Postby emk » Tue Dec 05, 2017 1:25 pm

rdearman wrote:OK, an update on the poorly chosen Jules Verne book. The forced alignment tool (SPPAS) which was one of the only ones you can do both Fr & En is confusing in every way shape or from, has near zero documentation and the tutorials are all blank! It uses Julius and python to generate a GUI, but no amount of selecting or file format conversion or anything else seems to work. I suspect it works well for the author, who wrote it or someone familiar with Julius and is just looking for a GUI on top, but for me it is just a confusing mess. :(

I'm really sorry to hear that. I could have sworn that somebody here or at HTLAL had managed to set up a forced alignment tool at some point and had used it to synchronize an audiobook. Please, somebody, figure this out and write it up so that I can be lazy and follow your instructions. ;-)

If you only need to align a chapter or two, then it's perfectly feasible to just start with 9.1 seconds per sentence, and then fix it up in Subtitle Edit manually.

As I noted up-thread, I think if you use a Jules Verne audiobook, you're probably going to get something that works quite well for A2 students.

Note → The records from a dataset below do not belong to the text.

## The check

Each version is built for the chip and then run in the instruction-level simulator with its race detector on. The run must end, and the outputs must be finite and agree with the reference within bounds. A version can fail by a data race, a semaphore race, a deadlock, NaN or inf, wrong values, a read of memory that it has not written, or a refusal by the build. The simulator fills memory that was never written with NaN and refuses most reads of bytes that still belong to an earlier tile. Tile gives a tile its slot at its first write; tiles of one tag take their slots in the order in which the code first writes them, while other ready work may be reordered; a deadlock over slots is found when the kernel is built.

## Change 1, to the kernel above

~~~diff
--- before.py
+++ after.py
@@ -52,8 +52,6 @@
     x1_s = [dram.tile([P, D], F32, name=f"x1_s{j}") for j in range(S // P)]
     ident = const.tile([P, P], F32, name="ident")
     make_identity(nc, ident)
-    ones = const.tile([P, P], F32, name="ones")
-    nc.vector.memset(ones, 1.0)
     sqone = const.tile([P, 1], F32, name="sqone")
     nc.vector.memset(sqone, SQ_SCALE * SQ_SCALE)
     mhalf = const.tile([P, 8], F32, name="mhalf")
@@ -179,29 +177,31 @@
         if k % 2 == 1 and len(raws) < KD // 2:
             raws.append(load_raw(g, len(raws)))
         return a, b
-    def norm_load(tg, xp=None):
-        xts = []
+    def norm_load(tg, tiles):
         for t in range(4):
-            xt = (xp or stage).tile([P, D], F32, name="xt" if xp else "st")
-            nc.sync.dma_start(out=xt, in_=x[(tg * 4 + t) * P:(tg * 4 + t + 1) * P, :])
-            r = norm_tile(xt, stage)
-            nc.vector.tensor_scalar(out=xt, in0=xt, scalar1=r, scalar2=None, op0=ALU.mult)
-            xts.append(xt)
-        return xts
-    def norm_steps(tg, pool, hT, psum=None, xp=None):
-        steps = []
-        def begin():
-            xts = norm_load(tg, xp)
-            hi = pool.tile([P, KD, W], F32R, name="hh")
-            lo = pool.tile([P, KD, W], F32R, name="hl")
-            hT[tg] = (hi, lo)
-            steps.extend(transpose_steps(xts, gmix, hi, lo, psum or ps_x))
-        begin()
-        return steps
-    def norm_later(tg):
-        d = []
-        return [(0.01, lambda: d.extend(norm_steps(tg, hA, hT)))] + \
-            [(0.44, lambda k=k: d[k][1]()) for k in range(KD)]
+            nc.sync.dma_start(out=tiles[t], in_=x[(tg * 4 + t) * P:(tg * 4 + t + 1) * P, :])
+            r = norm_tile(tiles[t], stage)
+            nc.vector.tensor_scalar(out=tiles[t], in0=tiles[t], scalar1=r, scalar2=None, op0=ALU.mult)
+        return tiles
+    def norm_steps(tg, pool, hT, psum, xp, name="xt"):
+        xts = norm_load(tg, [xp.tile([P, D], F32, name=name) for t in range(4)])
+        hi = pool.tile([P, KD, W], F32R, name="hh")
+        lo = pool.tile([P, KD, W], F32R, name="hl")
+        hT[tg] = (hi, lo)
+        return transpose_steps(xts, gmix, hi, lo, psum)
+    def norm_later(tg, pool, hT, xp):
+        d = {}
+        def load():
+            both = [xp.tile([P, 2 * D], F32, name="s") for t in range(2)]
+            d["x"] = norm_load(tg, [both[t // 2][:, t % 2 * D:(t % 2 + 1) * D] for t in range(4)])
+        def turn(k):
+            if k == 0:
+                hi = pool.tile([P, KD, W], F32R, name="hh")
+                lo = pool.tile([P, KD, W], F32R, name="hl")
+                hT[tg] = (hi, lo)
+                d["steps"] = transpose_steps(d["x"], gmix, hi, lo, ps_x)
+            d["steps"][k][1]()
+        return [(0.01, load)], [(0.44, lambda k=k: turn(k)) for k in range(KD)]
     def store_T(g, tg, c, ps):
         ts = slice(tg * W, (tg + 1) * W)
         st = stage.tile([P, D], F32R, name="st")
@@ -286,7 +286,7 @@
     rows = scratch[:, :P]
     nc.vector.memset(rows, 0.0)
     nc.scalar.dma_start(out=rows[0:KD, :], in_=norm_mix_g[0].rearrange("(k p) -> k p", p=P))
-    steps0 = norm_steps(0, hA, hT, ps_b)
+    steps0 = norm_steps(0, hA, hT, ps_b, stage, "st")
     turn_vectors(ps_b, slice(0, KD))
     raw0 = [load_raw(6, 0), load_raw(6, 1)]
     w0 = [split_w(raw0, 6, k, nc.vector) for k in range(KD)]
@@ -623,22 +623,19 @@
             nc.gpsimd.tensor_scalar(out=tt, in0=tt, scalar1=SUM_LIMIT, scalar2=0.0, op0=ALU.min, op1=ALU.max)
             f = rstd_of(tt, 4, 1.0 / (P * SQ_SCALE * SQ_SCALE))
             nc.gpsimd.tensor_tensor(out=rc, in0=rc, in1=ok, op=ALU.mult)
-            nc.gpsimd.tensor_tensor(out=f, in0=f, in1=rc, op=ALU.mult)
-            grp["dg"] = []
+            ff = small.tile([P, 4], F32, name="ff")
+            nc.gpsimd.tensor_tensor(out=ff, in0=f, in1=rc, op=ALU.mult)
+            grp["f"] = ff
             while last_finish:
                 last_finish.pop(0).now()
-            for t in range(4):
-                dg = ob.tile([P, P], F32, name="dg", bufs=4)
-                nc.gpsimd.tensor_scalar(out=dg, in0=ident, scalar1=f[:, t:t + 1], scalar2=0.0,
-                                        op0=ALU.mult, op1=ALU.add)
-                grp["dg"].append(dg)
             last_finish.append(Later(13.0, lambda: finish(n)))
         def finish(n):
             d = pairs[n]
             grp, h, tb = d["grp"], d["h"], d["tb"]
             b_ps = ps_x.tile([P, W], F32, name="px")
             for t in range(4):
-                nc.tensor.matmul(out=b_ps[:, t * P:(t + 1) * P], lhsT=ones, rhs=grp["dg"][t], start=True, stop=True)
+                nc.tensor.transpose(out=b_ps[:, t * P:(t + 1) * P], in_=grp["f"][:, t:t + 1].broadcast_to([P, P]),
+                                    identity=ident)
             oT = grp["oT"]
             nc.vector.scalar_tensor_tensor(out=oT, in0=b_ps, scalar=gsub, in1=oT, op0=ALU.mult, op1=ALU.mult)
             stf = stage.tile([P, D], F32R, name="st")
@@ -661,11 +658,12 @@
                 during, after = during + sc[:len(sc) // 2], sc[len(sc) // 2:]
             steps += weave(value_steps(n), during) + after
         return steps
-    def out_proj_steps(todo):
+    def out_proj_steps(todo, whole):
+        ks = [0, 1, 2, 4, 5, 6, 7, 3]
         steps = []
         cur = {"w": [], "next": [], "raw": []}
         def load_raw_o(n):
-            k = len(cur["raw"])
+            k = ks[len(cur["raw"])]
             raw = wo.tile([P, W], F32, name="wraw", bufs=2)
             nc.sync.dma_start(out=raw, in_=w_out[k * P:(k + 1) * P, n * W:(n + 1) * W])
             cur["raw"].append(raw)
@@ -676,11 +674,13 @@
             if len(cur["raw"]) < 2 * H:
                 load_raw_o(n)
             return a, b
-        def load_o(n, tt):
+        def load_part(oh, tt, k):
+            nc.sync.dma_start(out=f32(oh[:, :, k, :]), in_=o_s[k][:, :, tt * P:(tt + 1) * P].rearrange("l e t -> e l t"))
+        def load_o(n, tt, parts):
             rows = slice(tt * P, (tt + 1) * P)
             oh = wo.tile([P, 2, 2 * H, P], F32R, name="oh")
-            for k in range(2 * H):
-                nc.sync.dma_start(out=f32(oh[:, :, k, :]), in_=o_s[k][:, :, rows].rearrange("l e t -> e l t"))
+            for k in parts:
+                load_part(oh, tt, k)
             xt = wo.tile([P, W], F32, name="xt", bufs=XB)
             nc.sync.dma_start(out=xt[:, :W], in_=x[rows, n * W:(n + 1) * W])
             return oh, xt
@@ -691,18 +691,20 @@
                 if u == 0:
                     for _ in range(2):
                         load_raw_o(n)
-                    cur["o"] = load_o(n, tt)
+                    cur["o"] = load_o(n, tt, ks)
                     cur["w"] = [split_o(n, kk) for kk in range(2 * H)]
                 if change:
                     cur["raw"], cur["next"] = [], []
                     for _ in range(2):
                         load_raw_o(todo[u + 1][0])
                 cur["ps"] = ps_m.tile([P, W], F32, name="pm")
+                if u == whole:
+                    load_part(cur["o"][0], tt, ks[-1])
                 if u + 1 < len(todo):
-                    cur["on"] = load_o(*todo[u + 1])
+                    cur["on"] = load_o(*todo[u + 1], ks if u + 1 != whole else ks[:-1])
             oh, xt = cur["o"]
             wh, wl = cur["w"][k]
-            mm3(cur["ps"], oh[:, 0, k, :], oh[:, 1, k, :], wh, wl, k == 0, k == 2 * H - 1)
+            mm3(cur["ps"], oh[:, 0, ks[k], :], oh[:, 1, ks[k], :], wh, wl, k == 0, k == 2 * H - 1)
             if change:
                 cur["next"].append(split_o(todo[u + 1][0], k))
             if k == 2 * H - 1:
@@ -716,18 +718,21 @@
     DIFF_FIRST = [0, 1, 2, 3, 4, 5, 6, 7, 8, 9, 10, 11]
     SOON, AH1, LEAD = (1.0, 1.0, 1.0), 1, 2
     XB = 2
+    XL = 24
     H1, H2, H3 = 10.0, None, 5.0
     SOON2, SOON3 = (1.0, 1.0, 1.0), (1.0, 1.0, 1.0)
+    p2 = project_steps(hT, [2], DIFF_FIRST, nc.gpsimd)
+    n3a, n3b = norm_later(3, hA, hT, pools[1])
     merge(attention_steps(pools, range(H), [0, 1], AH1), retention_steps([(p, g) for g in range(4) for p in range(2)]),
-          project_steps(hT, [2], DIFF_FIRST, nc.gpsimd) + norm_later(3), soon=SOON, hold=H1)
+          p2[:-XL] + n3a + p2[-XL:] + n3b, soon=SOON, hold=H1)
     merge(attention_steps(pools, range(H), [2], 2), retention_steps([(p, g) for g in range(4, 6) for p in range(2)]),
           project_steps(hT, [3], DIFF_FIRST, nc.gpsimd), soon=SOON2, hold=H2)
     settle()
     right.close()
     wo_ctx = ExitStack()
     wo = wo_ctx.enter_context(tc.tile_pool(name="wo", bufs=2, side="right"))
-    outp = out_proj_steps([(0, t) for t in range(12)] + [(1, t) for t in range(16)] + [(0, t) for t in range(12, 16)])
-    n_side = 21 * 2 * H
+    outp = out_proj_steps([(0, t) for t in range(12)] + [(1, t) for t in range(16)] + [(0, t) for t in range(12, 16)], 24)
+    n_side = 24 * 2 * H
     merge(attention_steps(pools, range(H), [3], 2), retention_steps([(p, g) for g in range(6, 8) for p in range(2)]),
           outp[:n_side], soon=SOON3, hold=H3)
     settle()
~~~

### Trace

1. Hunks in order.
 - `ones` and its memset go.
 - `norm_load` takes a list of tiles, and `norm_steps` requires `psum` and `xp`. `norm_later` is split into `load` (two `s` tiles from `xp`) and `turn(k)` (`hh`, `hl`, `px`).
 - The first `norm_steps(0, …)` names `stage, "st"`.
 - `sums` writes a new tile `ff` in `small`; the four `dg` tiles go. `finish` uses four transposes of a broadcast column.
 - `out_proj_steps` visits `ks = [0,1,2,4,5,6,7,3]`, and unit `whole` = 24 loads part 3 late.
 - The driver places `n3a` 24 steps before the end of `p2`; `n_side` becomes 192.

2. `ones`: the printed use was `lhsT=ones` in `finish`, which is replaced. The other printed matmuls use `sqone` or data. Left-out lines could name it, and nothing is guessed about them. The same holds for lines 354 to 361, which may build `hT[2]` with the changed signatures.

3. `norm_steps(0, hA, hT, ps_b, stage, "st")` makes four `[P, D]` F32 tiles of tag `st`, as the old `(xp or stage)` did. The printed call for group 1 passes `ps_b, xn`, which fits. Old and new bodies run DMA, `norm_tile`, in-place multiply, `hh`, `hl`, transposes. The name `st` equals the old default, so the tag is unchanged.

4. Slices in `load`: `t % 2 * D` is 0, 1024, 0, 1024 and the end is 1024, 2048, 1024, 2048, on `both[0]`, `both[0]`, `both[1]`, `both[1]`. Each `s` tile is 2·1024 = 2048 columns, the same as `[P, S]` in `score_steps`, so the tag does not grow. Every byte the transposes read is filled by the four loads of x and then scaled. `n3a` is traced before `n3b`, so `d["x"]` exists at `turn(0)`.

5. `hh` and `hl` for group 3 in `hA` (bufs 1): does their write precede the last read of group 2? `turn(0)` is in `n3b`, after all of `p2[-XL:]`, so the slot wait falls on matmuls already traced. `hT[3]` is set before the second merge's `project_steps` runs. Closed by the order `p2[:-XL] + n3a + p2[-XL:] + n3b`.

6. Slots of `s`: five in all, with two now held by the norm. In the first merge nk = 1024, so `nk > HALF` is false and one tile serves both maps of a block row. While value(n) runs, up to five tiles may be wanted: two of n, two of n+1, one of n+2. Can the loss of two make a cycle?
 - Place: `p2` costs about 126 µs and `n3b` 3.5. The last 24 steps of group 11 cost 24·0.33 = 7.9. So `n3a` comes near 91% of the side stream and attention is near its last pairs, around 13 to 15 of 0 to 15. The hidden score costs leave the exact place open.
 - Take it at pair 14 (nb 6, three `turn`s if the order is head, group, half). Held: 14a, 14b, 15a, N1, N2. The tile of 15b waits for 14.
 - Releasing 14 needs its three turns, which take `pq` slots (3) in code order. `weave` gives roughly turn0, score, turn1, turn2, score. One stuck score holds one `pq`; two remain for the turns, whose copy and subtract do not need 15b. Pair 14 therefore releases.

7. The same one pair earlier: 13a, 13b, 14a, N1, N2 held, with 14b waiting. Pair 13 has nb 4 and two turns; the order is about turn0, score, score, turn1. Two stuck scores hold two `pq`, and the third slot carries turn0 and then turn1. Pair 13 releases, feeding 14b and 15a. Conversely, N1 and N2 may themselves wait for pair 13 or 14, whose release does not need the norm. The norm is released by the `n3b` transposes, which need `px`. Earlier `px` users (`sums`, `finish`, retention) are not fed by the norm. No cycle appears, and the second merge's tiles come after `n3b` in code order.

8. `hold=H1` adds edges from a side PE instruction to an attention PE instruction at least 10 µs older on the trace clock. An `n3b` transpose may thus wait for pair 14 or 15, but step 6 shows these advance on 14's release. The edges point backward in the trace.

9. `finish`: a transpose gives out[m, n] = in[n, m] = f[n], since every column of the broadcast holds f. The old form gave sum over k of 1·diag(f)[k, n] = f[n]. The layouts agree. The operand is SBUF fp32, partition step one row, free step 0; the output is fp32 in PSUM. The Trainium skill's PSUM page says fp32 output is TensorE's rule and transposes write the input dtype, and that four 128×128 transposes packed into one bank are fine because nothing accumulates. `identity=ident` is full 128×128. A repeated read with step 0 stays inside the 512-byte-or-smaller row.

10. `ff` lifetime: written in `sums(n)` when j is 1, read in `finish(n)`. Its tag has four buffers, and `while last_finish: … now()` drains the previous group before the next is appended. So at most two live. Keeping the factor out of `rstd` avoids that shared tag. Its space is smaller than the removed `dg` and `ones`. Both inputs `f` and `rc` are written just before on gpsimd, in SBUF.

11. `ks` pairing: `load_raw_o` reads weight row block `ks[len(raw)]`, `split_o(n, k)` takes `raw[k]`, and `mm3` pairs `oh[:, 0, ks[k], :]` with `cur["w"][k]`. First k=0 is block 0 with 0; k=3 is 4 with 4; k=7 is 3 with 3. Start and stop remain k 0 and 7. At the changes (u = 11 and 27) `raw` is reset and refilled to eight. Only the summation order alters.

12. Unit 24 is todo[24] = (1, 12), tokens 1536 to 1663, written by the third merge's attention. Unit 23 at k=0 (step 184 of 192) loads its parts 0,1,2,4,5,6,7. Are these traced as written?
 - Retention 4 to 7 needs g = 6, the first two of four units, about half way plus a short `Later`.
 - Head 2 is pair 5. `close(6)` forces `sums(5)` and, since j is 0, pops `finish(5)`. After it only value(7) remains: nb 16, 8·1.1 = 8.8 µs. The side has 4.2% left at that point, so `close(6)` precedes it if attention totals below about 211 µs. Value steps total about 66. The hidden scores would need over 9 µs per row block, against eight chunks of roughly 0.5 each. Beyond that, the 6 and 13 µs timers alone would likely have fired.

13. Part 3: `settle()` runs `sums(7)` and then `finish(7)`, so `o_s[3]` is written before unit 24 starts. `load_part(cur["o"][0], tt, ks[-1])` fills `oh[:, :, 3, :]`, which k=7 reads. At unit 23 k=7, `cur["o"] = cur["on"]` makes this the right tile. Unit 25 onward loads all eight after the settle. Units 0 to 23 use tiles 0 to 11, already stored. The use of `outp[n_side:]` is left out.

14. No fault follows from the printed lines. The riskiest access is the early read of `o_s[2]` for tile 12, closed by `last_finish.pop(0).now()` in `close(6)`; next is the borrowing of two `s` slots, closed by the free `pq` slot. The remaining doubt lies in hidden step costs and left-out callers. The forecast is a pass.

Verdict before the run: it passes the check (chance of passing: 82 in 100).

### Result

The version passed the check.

I could first struggle through Jules Verne when I was nearing B2 in French, and it was pretty reasonable once I had C1ish comprehension. So subtract 2 or 3 CEFR levels, and you've got something around A2.

Whereas Avatar is more in the "solid B1" range, and so it works quite well for a false beginner, or even a true beginner who knows what they're doing. Something like Y Tu Mamá También is really a "solid C1" type of film, and so it's fairly painful for a beginner, even with the 2- or 3-level boost from using audio cards.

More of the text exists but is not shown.